THE INPUT:
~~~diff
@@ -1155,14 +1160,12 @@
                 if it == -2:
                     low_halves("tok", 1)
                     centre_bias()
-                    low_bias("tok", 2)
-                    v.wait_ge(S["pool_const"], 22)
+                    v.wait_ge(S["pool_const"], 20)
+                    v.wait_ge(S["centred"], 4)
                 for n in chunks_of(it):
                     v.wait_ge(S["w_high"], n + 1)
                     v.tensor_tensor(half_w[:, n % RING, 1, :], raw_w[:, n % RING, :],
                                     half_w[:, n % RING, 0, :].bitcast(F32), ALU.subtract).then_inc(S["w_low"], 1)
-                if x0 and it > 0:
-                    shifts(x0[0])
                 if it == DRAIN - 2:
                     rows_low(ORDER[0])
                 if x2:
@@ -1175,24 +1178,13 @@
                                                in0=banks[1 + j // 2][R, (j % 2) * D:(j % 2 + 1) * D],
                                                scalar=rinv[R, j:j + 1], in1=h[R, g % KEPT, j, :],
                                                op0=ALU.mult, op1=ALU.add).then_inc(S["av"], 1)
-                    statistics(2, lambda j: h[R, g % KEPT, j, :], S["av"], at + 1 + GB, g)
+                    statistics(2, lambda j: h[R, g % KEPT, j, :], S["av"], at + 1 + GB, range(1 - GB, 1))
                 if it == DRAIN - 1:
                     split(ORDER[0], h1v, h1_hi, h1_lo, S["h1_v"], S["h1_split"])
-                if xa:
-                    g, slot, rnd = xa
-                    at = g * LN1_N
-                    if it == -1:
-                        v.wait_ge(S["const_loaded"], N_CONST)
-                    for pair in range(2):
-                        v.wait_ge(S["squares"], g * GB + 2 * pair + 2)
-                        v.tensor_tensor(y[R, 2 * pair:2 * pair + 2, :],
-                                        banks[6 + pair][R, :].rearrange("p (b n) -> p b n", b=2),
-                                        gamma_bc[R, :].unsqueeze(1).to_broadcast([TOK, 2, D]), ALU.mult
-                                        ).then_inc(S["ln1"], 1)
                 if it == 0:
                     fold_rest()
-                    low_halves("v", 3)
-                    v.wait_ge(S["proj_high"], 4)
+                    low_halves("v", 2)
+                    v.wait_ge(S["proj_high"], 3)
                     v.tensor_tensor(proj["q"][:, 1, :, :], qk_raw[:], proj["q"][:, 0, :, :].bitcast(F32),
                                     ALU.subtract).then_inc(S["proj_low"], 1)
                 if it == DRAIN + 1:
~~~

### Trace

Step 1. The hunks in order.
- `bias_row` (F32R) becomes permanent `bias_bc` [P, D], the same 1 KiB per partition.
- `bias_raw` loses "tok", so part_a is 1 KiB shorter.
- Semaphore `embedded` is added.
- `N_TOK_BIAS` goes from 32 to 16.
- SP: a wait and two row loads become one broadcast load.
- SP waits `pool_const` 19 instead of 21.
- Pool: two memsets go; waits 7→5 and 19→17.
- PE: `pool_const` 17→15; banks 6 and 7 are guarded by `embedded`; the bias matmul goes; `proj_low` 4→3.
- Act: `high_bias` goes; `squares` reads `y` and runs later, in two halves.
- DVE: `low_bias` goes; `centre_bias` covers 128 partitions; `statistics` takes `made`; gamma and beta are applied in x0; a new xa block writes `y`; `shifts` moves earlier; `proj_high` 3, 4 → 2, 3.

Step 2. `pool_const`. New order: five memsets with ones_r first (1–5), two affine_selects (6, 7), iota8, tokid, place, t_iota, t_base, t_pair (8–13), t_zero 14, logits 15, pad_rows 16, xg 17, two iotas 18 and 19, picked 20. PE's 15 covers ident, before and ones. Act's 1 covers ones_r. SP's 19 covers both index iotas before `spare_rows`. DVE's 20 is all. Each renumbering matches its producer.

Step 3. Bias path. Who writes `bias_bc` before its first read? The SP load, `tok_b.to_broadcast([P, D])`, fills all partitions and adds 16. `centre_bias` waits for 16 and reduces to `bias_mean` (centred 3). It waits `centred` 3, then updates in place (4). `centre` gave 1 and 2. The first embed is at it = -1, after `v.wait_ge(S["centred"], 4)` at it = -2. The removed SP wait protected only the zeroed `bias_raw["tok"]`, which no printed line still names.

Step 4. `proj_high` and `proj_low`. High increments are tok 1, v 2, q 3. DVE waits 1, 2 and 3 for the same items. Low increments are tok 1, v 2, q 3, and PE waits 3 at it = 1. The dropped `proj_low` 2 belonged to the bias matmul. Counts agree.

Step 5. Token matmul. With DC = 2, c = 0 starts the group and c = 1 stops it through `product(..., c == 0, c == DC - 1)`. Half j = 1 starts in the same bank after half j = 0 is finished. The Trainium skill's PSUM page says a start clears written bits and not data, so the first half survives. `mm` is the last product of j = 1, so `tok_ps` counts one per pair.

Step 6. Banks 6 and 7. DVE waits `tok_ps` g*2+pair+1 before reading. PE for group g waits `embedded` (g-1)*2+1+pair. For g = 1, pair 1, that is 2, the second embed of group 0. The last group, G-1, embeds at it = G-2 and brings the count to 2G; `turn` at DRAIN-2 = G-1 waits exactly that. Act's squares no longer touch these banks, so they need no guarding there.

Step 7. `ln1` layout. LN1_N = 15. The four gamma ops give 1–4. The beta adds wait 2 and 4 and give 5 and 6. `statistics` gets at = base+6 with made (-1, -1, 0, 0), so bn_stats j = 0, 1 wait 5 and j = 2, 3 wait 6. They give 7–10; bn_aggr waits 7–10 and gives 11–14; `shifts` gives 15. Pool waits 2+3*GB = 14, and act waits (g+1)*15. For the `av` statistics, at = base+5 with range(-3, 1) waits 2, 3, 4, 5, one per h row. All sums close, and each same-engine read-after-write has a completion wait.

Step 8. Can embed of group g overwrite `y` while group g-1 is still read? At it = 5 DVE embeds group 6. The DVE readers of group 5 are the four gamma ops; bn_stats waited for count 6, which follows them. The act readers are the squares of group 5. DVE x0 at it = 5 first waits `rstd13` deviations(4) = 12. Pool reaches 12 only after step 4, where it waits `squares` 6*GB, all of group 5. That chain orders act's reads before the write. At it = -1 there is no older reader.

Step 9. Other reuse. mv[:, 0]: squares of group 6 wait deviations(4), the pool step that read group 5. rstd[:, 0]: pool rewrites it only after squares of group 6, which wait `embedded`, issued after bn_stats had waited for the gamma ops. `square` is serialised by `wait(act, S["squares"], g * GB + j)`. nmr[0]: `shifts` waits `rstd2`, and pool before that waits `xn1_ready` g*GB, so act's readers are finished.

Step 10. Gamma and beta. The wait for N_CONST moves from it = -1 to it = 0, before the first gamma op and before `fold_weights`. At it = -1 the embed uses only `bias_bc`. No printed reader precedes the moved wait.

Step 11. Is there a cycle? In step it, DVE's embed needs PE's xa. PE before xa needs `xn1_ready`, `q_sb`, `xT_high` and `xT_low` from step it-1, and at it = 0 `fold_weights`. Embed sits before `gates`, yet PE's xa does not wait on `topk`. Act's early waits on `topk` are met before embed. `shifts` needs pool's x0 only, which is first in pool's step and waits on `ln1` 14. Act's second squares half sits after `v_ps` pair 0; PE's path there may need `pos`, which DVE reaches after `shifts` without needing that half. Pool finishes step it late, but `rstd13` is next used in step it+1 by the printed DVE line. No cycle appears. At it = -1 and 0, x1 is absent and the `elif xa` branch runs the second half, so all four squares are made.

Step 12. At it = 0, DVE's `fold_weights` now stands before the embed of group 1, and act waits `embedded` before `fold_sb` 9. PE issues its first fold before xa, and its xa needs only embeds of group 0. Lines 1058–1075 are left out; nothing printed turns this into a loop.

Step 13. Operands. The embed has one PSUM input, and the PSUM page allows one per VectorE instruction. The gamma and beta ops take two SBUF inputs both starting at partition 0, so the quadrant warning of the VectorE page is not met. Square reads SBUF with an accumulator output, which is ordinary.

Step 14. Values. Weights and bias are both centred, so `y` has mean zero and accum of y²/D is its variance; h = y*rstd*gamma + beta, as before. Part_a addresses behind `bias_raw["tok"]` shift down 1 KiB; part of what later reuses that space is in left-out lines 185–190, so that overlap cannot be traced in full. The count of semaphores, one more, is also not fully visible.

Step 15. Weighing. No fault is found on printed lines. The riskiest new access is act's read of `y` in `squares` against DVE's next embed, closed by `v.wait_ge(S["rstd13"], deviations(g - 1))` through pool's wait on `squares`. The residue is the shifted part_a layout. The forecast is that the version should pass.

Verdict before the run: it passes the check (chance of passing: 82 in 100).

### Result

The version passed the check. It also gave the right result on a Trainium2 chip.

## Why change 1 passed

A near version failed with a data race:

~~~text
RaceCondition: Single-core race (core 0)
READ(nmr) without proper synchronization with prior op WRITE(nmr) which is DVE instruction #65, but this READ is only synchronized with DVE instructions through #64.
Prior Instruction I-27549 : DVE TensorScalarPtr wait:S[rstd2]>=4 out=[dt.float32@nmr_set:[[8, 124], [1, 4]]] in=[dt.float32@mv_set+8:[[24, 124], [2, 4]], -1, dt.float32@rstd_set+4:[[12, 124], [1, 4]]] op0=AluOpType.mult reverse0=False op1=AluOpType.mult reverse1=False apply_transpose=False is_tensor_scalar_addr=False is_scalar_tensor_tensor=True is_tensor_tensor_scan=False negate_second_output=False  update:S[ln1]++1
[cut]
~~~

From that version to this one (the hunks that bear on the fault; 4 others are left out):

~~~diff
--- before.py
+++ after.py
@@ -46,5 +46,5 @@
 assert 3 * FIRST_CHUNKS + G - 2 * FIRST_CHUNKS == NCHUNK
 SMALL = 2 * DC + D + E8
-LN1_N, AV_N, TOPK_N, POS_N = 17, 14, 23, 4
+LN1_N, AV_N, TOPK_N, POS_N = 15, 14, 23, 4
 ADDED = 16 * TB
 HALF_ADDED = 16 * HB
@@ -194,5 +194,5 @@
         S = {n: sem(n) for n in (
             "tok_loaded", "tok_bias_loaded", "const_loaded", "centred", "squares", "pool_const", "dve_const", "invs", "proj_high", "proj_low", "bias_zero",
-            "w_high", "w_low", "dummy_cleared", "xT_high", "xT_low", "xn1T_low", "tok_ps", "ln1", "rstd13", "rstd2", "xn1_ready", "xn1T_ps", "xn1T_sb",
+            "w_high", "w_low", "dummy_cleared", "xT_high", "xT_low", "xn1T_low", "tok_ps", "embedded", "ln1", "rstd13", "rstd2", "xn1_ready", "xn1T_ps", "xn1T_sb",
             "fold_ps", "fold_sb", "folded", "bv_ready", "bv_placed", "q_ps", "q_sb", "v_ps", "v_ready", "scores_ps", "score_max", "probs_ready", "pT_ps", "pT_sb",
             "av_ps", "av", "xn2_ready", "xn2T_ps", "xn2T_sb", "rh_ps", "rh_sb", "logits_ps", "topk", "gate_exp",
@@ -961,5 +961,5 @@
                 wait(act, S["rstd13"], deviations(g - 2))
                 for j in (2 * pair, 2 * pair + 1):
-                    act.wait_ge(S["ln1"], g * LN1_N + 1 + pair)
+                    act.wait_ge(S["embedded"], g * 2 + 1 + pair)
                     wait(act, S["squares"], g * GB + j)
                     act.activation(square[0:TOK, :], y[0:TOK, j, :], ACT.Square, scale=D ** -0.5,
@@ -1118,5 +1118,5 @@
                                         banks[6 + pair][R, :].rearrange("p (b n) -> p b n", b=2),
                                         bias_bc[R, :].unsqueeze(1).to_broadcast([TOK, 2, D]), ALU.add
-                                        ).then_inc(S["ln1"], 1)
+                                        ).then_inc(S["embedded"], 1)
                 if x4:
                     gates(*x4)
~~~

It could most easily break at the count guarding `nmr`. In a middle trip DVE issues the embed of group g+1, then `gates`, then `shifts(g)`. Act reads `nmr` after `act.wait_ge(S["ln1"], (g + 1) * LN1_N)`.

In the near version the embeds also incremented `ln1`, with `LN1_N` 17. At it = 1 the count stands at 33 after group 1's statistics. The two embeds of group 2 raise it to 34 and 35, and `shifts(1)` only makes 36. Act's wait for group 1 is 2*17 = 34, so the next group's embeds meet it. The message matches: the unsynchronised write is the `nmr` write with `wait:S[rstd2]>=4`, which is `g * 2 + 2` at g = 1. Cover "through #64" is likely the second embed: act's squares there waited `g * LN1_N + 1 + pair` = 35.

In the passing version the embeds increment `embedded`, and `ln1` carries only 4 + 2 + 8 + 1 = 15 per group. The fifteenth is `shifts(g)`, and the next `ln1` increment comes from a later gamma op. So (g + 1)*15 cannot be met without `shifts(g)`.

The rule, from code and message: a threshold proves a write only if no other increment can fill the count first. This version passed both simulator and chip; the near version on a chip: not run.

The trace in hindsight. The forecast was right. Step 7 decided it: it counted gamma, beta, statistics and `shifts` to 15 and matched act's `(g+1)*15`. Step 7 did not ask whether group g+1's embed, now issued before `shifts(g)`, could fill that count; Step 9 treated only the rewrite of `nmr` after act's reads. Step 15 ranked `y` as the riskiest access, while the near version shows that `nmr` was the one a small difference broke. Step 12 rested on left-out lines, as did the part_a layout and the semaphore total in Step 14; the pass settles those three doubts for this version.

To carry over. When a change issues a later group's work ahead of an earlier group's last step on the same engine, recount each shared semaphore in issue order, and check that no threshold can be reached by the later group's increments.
* * *
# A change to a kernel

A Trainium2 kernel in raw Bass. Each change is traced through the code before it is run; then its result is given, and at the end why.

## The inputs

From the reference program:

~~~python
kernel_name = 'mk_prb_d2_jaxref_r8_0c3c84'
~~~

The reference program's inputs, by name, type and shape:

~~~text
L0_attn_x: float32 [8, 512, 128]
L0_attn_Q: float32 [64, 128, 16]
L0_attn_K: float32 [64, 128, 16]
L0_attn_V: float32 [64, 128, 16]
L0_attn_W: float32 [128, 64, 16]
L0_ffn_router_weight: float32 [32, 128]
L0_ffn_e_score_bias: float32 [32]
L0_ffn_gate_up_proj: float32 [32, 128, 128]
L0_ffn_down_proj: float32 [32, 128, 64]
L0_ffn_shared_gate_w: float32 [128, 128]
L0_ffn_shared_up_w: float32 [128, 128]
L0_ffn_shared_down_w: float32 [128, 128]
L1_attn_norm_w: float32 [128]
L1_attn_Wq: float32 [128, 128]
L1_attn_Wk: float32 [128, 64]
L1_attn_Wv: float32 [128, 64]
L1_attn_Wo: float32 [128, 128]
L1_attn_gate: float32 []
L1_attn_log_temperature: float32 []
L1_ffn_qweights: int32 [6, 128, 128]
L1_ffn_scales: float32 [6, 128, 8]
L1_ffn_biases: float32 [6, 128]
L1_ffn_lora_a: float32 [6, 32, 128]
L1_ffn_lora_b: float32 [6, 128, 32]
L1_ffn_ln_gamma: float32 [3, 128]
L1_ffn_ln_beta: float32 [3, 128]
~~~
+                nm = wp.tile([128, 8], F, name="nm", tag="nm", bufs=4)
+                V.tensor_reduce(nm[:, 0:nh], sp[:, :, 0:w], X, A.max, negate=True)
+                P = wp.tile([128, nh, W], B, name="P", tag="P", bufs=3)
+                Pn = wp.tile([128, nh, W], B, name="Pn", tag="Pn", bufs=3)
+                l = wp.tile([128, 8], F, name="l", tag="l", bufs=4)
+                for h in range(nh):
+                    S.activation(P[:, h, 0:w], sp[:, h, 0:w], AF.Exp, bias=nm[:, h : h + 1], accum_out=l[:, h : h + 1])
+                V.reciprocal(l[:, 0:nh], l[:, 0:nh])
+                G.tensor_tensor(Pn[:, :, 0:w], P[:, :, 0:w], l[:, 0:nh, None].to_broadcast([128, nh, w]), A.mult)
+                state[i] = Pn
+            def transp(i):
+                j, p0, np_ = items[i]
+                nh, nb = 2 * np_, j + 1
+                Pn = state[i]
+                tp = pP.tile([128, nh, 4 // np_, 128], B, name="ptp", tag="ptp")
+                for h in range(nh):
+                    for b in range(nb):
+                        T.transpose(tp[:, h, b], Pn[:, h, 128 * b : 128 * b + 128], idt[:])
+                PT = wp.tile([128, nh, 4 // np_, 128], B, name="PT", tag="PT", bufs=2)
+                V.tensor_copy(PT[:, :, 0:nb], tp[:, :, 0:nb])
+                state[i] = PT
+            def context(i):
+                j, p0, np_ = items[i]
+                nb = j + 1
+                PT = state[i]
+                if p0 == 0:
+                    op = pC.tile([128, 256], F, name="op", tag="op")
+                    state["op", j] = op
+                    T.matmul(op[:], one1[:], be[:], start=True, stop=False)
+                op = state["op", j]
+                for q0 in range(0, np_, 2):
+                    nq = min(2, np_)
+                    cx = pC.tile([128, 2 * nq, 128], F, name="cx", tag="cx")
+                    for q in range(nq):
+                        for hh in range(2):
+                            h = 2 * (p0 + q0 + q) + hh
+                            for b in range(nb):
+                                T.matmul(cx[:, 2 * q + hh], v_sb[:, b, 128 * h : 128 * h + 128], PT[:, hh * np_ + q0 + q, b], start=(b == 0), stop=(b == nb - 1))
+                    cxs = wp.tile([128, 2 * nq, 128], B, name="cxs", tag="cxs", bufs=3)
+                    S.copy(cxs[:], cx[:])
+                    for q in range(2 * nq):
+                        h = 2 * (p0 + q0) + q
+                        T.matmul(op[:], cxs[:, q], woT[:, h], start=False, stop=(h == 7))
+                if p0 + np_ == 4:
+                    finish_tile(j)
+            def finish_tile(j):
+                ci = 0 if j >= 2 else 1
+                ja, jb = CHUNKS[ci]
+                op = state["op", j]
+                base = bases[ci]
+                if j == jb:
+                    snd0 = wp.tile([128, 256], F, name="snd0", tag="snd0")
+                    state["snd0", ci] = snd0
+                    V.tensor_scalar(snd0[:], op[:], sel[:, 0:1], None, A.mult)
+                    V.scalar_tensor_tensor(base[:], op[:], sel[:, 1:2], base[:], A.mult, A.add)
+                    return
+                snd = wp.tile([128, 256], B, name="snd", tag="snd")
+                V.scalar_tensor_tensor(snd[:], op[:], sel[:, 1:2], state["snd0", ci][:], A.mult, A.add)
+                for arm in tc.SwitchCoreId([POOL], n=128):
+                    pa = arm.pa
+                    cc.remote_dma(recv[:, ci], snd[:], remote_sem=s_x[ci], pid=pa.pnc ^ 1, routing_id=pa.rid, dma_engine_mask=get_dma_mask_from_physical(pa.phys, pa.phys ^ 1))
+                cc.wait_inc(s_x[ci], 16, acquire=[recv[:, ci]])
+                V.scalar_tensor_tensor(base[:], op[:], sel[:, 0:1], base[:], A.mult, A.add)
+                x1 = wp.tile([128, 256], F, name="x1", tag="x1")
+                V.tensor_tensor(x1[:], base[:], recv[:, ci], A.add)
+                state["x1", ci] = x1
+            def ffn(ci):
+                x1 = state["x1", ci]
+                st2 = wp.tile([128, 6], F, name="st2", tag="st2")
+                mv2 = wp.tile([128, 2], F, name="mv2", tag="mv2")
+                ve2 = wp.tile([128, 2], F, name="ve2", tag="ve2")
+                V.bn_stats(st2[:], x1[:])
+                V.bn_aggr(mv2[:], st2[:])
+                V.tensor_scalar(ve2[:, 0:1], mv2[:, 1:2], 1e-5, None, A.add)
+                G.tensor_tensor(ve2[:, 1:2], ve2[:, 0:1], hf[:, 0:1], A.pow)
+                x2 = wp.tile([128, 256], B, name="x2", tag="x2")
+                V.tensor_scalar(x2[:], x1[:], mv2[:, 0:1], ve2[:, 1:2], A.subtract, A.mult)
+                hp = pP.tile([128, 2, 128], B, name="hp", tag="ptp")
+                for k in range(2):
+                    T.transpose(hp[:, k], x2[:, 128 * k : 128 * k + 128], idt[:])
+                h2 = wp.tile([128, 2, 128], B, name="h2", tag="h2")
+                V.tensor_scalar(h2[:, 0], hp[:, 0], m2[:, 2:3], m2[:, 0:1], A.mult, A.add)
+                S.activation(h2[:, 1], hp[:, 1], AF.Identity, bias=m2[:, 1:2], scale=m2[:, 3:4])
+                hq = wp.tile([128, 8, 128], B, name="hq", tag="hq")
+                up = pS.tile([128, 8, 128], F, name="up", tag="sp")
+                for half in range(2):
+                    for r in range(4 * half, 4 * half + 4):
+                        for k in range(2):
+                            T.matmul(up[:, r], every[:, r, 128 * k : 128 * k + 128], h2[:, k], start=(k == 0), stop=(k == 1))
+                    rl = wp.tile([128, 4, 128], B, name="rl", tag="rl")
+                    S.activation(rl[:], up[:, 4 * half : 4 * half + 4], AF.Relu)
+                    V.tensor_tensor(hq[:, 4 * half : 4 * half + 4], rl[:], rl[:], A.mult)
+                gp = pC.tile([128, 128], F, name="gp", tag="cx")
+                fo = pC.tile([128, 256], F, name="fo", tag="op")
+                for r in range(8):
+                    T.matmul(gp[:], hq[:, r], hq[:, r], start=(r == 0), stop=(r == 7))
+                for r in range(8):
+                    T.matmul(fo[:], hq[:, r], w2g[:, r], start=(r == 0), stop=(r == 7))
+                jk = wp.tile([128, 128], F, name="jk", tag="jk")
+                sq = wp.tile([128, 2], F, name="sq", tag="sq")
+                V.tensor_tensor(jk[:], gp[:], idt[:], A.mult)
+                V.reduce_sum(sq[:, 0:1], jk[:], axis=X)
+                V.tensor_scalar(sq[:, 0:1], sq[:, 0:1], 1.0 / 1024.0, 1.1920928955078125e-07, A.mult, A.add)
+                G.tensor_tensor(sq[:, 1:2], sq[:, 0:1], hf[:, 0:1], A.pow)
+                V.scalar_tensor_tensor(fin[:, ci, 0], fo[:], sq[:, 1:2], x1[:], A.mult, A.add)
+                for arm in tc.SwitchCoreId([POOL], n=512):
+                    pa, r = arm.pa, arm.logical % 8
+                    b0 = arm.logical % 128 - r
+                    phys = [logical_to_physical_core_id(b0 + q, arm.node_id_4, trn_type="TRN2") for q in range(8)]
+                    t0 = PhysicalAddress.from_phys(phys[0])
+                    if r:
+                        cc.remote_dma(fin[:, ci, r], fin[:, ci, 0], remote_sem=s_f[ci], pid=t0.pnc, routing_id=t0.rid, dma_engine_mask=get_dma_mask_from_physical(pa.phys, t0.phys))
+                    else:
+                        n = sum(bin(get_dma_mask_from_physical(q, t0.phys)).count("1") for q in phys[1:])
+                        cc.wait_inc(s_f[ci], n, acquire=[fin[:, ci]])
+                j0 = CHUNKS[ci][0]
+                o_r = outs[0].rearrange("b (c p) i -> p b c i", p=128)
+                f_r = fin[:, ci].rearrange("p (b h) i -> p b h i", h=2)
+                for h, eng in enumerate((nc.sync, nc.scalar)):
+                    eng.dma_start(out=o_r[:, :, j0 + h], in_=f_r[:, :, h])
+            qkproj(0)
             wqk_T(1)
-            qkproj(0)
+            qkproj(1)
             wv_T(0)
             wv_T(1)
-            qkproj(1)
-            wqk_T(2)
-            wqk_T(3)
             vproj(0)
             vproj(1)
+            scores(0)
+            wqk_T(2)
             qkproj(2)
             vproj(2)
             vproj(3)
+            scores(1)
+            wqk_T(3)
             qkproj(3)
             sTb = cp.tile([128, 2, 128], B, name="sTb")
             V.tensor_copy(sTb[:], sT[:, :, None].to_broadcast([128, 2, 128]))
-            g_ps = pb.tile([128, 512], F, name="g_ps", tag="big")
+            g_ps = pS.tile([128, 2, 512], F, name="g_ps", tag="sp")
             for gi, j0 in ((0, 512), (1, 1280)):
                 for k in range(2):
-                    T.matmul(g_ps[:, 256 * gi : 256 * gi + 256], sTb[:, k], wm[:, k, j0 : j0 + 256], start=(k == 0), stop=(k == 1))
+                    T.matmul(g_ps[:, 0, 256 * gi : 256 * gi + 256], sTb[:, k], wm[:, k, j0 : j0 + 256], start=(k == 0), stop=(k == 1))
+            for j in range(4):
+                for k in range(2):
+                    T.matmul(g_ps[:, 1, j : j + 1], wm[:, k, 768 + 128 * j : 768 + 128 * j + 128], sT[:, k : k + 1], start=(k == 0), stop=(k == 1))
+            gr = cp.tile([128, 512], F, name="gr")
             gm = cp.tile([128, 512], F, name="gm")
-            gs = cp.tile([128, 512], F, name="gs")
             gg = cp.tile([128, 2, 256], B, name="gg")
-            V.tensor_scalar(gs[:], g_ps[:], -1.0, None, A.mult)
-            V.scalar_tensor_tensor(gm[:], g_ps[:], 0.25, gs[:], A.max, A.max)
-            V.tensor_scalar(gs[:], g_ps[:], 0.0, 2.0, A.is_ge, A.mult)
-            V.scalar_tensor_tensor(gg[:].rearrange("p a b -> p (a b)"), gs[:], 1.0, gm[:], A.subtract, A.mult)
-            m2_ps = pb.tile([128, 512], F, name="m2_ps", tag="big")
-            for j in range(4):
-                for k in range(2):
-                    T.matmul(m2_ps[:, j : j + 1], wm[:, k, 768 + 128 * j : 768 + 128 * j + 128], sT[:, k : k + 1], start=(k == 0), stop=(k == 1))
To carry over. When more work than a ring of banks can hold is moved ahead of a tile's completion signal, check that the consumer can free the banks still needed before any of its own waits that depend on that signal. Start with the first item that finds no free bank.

WHAT TO DO: Restate word for word the entries above from the line with "Step 1. The hunks in order." through the line with "17→15; banks 6", inclusive, leaving out everything else.

RESULT:
Step 1. The hunks in order.
- `bias_row` (F32R) becomes permanent `bias_bc` [P, D], the same 1 KiB per partition.
- `bias_raw` loses "tok", so part_a is 1 KiB shorter.
- Semaphore `embedded` is added.
- `N_TOK_BIAS` goes from 32 to 16.
- SP: a wait and two row loads become one broadcast load.
- SP waits `pool_const` 19 instead of 21.
- Pool: two memsets go; waits 7→5 and 19→17.
- PE: `pool_const` 17→15; banks 6 and 7 are guarded by `embedded`; the bias matmul goes; `proj_low` 4→3.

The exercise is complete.